Claudia tenía la sensación de estar en el borde del universo. Era todo increíblemente silencioso. La nada se extendía alrededor de ellos hasta el horizonte. No había coches, no había gente, ni animales… nada. Sólo estaban ella y David. La luz del sol los rodeaba con una atmósfera etérea y todo lo que había parecido confuso y desesperado se hizo en ese momento claro y sencillo.
– Creo que ha merecido la pena venir a Shofrar a ver esto -dijo Claudia.
– ¿Aunque Justin no esté aquí para hacerte compañía? -preguntó David, sentado al otro lado de la colchoneta, a una distancia prudente de Claudia.
– No me interesa Justin. Nunca me interesó, David.
– ¿Y qué me dices de la famosa predicción? -preguntó, suspicazmente-. Creía que habías venido a ello.
– Vine porque mi vida estaba en un punto muerto y necesitaba hacer un viaje -dijo, mirando hacia la puesta de sol-. Nunca creí en aquella estúpida predicción. Incluso a los catorce años tenía mejores cosas que hacer que creer a alguien vestido de manera estrafalaria buscando mi destino en una bola de cristal.
– ¿Y por qué dijiste que sí?
Ella se encogió de hombros, un poco avergonzada.
– Para molestarte realmente. Fue una chiquillada, lo sé, pero parecías tan aburrido de mí que no quería explicarte la verdadera razón por la que estaba tan desesperada por ver a Lucy.
– Me dijo que estabas comprometida.
– Sí, con Michael -contestó Claudia, tomando un poco de arena en las manos y dejándola caer entre los dedos-. Era todo perfecto. Creía que de verdad era mi destino, pero él no pensaba lo mismo. Un día vino y me dijo que se había enamorado de otra mujer. Dijo que yo era fuerte y que no necesitaba que nadie me cuidara.
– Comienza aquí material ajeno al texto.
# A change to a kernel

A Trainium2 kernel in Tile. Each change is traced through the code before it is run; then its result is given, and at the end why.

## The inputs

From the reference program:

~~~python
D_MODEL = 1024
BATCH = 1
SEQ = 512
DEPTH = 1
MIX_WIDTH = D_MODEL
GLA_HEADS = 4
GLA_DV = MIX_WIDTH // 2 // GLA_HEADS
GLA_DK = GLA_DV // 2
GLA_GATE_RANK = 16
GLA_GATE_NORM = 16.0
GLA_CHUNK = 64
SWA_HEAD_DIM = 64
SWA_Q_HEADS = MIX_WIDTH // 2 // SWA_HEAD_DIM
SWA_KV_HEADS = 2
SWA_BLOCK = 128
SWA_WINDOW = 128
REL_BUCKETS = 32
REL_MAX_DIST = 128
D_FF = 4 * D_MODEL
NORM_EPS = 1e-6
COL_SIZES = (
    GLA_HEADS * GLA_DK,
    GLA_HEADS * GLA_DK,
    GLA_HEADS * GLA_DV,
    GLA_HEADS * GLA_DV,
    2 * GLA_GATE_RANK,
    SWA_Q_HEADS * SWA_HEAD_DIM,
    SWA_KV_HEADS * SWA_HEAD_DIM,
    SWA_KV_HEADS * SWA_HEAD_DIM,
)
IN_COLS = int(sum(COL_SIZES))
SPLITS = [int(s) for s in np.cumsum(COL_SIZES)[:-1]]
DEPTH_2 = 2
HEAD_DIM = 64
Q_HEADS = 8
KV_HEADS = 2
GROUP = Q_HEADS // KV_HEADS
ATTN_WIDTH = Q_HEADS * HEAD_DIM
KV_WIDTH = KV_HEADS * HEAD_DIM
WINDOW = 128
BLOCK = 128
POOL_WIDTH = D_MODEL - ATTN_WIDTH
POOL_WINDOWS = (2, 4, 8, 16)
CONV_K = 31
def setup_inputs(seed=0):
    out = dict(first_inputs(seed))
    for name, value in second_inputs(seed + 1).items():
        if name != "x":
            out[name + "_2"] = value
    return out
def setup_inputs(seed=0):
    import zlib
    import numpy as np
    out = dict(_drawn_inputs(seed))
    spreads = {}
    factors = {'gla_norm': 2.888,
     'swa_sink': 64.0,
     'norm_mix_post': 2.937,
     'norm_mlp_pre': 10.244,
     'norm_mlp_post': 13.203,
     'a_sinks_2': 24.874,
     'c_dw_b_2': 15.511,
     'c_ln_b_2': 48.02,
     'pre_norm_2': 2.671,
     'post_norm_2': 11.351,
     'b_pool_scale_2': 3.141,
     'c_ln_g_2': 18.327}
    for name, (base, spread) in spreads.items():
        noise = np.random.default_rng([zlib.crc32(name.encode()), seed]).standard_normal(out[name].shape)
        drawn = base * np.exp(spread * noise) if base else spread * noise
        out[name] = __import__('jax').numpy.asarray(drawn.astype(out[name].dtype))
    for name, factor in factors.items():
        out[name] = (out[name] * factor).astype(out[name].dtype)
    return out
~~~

Claudia esbozó una sonrisa amarga.
– Puede que no -continuó-, pero en ese momento no pensé lo mismo. Me vi con casi treinta años y las manos vacías. Tenía un miedo horrible. Entonces, Lucy me llamó y me convenció para que viniera a celebrar mi cumpleaños aquí con ella. Para mí, los treinta años significaban el comienzo del final de la vida, el símbolo de que has gastado ya la mitad.
Claudia recogió más arena.
– En vez de ello me desperté contigo.
– Me temo que no era la persona más adecuada para hacerte compañía ese día -contestó David, tras un silencio.
– Tú eras lo que yo necesitaba. Me hiciste enfadar, pero no me tenías lástima y era lo que yo necesitaba.
David esbozó una sonrisa.
– He sentido muchas cosas por ti en estas dos últimas semanas. Claudia, pero te puedo asegurar que nunca ha sido lástima.
– Yo sentí lástima por mí cuando el motor del avión falló -confesó Claudia, devolviéndole tímidamente la sonrisa-. Pensé que la vida estaba tratando de decirme algo y deseé haberme quedado en casa, triste pero segura. Sin embargo ahora…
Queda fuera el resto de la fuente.